---- Given data

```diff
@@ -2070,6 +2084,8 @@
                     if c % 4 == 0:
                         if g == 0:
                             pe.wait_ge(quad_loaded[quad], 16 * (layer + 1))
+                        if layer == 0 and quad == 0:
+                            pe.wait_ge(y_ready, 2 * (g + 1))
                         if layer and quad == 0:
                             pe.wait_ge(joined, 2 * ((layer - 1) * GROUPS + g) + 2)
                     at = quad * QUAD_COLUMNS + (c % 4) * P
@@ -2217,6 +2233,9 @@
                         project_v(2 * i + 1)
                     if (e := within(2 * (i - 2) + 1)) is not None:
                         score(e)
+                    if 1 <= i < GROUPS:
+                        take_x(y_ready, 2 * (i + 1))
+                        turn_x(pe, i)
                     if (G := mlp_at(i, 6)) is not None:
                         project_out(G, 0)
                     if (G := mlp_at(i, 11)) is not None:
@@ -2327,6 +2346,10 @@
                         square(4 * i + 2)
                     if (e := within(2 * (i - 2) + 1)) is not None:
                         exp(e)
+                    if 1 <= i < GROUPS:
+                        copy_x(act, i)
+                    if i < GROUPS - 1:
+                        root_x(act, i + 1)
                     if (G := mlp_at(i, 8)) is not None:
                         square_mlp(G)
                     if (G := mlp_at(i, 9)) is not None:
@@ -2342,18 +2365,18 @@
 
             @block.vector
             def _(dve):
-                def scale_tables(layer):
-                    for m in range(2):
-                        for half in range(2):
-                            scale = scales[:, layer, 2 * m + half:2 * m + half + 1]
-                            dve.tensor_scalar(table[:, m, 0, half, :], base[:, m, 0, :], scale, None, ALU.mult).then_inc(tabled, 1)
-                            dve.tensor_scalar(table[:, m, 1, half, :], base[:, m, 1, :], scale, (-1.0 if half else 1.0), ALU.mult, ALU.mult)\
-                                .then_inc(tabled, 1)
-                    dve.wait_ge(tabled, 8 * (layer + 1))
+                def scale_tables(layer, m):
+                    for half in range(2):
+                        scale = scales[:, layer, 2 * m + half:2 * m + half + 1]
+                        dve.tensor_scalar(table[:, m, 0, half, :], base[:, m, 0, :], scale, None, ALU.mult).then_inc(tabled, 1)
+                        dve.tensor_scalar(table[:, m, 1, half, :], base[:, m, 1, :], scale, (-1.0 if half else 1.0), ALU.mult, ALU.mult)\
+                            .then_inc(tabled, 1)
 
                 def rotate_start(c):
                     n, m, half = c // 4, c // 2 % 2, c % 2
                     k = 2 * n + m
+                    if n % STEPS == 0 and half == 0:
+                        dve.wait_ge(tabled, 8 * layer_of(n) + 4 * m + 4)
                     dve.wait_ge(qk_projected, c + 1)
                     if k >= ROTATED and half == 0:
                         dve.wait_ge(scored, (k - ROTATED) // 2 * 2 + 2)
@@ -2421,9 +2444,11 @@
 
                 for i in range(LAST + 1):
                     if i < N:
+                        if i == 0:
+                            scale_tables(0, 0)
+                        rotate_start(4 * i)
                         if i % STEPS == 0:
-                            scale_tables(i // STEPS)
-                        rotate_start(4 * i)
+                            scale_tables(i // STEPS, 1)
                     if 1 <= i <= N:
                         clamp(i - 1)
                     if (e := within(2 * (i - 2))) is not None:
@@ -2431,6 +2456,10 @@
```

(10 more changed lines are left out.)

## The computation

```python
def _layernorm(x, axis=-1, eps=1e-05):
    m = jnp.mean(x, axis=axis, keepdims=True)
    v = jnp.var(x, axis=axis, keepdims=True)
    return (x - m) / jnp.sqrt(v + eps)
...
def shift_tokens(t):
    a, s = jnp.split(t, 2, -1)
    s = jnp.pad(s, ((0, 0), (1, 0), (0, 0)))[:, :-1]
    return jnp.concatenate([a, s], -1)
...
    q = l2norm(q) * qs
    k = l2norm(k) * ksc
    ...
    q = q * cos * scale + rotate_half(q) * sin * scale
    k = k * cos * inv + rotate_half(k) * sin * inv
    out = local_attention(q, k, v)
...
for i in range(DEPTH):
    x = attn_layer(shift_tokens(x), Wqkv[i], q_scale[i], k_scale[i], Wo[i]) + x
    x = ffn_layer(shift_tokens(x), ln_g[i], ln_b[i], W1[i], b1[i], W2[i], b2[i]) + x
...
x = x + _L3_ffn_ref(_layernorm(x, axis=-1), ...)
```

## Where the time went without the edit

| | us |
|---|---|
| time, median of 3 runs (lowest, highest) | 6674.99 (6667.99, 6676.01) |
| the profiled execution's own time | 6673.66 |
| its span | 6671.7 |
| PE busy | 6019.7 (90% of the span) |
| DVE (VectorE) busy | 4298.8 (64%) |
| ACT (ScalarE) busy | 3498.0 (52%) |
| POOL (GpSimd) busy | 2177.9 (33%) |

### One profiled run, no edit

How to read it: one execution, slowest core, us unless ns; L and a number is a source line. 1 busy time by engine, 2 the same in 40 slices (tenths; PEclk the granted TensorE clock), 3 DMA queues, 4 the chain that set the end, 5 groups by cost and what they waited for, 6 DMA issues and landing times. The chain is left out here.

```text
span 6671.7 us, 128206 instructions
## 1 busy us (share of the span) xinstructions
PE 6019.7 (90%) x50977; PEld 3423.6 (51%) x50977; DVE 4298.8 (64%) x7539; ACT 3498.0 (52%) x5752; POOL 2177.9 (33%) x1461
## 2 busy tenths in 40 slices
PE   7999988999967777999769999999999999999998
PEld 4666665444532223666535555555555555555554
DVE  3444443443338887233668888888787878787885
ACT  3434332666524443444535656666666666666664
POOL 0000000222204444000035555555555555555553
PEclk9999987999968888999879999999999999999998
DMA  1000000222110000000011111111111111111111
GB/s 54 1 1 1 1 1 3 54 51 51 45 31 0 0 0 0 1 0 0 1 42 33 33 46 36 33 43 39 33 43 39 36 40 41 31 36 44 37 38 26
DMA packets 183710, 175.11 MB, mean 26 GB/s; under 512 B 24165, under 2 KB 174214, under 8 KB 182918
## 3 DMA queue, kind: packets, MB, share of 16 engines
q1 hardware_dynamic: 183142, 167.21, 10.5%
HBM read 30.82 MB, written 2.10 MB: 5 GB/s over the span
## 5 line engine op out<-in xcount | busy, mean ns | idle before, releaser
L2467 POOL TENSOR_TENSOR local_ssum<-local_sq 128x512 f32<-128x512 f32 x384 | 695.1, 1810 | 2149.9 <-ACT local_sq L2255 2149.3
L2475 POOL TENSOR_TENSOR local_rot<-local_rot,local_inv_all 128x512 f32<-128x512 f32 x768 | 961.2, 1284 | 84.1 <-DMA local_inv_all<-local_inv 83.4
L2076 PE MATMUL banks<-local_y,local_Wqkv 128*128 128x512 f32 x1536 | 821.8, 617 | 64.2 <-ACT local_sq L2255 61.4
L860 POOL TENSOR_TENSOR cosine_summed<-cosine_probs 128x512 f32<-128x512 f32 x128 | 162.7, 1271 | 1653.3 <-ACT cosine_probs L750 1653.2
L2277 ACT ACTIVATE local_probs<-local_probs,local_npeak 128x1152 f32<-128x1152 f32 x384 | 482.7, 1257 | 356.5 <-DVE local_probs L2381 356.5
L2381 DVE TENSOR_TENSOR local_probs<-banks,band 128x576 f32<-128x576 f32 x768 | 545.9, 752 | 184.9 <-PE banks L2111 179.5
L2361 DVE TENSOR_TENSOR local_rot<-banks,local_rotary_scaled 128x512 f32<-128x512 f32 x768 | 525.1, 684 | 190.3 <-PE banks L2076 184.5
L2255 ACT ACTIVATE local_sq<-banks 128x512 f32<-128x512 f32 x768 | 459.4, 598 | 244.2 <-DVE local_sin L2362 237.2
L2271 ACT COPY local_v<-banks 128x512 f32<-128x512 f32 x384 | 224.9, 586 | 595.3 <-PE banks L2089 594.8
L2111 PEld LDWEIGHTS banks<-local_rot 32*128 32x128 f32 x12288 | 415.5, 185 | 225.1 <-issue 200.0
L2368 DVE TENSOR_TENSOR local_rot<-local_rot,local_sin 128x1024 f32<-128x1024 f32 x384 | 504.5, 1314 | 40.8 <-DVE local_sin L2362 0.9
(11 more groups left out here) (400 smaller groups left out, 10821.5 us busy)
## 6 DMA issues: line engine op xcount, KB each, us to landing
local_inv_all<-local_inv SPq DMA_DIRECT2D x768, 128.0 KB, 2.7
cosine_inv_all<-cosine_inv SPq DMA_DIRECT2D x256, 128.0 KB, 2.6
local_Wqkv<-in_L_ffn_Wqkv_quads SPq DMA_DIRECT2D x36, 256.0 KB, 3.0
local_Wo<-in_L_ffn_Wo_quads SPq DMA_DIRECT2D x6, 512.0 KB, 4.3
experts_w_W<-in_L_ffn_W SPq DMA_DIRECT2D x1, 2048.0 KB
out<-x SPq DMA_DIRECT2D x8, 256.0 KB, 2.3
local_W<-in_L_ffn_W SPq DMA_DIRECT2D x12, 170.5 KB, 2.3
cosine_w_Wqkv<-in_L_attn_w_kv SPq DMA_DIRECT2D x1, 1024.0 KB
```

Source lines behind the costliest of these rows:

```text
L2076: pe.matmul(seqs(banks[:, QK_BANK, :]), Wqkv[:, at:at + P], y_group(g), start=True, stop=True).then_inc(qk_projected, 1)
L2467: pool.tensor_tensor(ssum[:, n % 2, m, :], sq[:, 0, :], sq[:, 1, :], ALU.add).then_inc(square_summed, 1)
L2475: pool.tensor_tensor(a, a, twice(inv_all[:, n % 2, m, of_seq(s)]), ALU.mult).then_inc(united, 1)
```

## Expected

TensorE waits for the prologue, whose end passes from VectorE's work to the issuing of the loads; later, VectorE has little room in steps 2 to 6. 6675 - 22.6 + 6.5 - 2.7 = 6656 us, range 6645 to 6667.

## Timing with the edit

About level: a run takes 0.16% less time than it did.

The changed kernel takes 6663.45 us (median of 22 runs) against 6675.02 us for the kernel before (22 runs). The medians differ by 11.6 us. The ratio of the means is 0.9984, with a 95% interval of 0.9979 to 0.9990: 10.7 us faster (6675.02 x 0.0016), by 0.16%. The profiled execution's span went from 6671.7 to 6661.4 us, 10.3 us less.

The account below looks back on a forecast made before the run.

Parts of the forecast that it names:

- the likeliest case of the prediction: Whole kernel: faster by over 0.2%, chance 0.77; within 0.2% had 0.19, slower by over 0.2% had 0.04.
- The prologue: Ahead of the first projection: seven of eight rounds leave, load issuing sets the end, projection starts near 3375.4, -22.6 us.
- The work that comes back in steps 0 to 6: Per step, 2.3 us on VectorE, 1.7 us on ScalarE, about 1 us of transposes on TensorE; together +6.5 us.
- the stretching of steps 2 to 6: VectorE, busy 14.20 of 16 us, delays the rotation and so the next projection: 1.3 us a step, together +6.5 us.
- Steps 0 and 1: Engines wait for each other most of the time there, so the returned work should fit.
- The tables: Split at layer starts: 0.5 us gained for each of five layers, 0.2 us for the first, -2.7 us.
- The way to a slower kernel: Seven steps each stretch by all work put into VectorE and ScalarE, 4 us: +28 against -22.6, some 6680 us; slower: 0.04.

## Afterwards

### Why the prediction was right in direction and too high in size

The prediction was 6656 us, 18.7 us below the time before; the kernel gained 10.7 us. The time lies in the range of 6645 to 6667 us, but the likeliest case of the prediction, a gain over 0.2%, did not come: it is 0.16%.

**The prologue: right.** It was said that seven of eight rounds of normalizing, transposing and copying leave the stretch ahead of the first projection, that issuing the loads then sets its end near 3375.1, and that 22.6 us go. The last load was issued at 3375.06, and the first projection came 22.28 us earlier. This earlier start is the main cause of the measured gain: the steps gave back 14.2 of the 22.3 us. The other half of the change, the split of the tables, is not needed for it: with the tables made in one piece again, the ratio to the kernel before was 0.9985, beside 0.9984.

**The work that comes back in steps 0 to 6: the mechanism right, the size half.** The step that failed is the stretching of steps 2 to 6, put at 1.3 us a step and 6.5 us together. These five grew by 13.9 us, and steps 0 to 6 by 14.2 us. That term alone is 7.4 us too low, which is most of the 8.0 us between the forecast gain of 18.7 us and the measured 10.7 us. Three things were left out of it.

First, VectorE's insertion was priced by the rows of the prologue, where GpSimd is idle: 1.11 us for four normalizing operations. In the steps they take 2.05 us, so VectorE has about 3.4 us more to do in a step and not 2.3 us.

--------
---- Given data

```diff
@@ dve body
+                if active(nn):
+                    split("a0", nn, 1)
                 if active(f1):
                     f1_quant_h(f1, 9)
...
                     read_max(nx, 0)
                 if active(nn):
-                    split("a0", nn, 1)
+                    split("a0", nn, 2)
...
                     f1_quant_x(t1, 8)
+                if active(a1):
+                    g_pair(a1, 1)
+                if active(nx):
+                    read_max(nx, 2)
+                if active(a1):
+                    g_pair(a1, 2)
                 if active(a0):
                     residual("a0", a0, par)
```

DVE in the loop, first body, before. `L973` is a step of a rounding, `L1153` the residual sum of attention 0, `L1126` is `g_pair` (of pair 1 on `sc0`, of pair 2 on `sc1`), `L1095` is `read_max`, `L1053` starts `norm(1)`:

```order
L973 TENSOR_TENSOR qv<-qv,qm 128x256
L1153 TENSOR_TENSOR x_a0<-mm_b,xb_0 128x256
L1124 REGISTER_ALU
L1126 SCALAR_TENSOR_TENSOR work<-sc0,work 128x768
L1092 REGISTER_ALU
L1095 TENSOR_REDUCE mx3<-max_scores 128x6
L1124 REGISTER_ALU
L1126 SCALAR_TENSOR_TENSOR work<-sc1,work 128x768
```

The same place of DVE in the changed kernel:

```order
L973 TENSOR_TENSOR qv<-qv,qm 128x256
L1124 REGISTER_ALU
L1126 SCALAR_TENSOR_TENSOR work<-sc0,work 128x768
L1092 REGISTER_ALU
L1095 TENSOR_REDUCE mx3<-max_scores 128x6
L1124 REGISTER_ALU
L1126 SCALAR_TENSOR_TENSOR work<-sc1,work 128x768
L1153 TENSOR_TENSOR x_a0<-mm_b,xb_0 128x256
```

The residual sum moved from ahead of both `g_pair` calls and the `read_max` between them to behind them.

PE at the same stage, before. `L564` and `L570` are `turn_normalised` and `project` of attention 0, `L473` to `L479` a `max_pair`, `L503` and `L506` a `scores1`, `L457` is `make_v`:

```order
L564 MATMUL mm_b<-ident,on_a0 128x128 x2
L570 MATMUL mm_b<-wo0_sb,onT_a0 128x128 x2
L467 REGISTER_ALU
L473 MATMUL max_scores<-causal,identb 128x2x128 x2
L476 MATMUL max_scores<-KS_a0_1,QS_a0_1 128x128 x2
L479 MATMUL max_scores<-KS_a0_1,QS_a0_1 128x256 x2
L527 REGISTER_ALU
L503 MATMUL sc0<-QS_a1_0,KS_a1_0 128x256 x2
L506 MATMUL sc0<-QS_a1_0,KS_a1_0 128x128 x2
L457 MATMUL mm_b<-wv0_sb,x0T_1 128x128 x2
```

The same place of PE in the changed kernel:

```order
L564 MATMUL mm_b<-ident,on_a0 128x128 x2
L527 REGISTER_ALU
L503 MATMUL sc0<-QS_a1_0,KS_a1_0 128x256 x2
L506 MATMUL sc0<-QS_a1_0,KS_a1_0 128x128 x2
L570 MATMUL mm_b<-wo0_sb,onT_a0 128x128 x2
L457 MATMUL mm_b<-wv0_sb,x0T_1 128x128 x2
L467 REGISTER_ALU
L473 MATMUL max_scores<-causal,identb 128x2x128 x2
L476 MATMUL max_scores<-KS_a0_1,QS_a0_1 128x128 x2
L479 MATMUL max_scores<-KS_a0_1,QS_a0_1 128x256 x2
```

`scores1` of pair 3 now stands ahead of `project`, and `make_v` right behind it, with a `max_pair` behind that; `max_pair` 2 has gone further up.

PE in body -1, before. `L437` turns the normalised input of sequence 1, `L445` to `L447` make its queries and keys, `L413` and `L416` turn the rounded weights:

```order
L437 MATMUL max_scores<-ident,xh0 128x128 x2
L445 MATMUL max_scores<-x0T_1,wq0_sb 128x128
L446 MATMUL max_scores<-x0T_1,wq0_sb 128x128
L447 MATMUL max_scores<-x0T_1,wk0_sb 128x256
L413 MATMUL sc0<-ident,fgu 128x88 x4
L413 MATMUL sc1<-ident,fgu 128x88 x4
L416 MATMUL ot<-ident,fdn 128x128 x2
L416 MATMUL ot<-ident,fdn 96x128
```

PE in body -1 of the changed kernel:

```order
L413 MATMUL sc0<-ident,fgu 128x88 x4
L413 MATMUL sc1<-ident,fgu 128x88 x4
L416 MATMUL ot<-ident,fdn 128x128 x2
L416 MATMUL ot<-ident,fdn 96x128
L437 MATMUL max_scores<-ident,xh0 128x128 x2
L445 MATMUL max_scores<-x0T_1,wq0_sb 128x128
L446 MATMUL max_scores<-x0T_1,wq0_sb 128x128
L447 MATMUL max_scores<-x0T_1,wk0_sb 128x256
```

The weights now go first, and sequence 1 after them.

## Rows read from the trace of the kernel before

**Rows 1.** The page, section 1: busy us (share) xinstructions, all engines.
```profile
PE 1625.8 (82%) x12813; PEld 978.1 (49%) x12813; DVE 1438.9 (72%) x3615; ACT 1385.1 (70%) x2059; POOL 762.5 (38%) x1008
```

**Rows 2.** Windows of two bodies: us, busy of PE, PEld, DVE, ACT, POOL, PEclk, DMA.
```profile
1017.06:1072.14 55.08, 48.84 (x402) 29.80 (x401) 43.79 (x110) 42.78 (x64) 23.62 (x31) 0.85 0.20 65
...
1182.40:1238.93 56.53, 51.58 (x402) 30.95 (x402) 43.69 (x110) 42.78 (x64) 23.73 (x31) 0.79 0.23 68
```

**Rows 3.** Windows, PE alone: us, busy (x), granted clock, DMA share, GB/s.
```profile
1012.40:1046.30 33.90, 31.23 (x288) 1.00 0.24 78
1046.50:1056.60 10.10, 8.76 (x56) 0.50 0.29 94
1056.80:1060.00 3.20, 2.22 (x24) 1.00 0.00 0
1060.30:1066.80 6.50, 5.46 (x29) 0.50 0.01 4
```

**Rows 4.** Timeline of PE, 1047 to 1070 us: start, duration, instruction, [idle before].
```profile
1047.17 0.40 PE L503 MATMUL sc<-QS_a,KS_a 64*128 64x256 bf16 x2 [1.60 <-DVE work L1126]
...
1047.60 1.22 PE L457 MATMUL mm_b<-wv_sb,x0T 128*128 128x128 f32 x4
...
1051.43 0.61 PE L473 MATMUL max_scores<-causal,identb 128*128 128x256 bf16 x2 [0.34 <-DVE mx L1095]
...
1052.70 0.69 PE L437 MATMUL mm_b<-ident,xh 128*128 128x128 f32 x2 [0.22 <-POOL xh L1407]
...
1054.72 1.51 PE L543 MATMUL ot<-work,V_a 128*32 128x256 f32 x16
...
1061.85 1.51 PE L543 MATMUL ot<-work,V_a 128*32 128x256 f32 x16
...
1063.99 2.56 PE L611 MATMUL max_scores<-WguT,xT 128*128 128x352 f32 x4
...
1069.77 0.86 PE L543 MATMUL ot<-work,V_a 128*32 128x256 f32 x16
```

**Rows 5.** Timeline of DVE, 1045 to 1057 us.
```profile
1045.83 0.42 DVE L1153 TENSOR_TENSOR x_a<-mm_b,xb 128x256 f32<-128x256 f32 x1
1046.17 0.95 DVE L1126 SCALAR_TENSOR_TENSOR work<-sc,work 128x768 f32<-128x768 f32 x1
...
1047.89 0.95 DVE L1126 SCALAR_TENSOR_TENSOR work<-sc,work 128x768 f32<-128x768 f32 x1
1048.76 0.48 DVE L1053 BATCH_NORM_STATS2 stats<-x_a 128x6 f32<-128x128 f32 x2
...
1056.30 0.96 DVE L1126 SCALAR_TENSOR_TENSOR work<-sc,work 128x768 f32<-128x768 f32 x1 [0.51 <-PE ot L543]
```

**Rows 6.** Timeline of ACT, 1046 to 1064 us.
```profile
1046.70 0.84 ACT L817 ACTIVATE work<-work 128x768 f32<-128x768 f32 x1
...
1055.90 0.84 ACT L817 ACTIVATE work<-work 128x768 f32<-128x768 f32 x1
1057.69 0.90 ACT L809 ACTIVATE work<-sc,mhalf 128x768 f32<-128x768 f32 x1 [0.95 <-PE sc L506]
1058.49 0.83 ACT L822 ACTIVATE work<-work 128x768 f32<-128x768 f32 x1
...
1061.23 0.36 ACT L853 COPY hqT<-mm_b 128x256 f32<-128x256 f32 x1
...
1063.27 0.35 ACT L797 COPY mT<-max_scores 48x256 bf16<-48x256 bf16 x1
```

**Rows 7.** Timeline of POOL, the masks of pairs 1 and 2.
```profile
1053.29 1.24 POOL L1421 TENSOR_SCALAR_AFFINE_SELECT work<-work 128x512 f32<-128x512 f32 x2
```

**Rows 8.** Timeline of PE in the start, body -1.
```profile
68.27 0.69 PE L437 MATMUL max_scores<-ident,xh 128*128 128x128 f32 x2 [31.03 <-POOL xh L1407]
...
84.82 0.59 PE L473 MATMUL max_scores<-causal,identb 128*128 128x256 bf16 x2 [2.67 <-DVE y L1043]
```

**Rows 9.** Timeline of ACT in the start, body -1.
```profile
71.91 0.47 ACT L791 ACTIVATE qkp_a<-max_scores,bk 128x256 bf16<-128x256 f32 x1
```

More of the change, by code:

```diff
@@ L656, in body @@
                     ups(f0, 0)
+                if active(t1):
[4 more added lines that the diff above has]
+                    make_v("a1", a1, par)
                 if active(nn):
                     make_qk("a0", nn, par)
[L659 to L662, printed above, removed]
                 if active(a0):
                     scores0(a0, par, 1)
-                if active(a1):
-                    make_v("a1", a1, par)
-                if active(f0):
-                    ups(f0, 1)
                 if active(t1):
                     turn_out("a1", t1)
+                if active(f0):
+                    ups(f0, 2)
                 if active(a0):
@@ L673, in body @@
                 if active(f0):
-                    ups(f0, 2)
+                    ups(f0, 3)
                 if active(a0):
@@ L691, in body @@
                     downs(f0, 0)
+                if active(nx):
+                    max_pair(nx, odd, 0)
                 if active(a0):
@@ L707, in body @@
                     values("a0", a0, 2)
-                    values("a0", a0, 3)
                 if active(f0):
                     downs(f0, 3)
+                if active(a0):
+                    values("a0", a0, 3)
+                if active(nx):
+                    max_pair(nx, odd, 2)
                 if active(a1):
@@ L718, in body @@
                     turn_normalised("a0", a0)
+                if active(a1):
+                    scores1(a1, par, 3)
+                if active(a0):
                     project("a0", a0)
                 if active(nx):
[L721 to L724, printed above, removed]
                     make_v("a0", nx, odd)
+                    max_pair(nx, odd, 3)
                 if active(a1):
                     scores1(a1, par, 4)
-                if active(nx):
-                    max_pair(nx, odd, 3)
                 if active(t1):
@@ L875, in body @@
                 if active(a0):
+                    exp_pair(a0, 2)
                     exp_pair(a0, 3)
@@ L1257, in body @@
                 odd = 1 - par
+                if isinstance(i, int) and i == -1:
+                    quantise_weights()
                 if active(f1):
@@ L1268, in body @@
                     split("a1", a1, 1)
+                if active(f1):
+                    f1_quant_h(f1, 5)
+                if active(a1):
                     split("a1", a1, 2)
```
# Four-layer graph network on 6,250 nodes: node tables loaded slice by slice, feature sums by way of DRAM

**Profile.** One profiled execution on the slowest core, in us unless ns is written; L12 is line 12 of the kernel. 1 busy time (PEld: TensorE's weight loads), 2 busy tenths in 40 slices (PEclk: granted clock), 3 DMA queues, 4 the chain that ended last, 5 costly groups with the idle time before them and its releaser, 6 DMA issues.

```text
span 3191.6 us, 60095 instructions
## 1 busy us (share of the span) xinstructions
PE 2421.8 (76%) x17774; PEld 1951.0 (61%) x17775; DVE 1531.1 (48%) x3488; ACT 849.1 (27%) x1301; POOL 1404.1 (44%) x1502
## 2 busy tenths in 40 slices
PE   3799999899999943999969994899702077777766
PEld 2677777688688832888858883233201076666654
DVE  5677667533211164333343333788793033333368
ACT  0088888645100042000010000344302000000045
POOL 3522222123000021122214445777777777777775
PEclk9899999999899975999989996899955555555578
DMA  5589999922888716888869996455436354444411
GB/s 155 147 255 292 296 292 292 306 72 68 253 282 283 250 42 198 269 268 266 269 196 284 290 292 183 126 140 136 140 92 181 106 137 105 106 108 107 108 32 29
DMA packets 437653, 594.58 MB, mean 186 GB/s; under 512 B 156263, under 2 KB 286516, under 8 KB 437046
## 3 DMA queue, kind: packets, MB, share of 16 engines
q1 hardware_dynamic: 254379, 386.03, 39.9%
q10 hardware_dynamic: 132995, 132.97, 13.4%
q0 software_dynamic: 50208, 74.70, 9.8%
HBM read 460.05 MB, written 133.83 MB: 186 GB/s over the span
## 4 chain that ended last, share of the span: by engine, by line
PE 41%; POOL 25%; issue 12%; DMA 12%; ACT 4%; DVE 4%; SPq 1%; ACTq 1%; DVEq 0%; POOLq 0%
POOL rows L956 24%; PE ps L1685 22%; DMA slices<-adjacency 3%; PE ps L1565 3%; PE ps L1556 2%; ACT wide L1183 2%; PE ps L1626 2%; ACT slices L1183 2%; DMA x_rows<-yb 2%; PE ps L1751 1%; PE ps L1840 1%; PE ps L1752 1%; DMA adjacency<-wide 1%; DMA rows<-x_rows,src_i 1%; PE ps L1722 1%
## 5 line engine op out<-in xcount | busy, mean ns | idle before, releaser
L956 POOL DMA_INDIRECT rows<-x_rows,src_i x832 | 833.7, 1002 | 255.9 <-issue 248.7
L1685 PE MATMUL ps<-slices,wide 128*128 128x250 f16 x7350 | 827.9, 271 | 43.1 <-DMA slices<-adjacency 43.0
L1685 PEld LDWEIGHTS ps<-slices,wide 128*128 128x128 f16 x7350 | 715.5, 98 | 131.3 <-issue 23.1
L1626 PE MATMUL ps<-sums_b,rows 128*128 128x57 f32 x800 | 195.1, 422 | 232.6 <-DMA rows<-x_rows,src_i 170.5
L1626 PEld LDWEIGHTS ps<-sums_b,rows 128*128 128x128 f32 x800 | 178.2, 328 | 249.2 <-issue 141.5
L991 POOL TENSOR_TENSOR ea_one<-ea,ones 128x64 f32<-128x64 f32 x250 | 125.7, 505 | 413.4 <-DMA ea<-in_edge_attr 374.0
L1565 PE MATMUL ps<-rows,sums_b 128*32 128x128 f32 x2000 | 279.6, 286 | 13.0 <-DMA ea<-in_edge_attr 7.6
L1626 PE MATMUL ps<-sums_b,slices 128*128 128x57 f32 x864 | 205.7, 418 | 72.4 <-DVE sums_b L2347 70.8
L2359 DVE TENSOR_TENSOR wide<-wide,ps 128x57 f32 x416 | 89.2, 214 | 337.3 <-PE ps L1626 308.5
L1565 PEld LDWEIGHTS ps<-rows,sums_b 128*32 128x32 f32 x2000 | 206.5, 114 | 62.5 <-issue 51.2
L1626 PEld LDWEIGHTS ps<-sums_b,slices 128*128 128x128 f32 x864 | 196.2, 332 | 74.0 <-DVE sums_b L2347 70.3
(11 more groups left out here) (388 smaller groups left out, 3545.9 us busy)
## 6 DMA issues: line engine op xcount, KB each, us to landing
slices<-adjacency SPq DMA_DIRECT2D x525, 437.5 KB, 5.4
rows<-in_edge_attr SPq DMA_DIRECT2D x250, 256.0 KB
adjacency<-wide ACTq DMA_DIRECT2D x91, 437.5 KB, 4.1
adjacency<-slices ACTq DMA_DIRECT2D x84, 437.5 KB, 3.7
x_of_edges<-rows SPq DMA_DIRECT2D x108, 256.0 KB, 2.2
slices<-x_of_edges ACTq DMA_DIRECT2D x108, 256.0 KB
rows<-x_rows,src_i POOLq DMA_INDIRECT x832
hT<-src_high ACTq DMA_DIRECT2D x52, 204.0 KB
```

--------

# The problem:
Reply with only the number of lines in the entries that hold the word "place".

# Task response:
2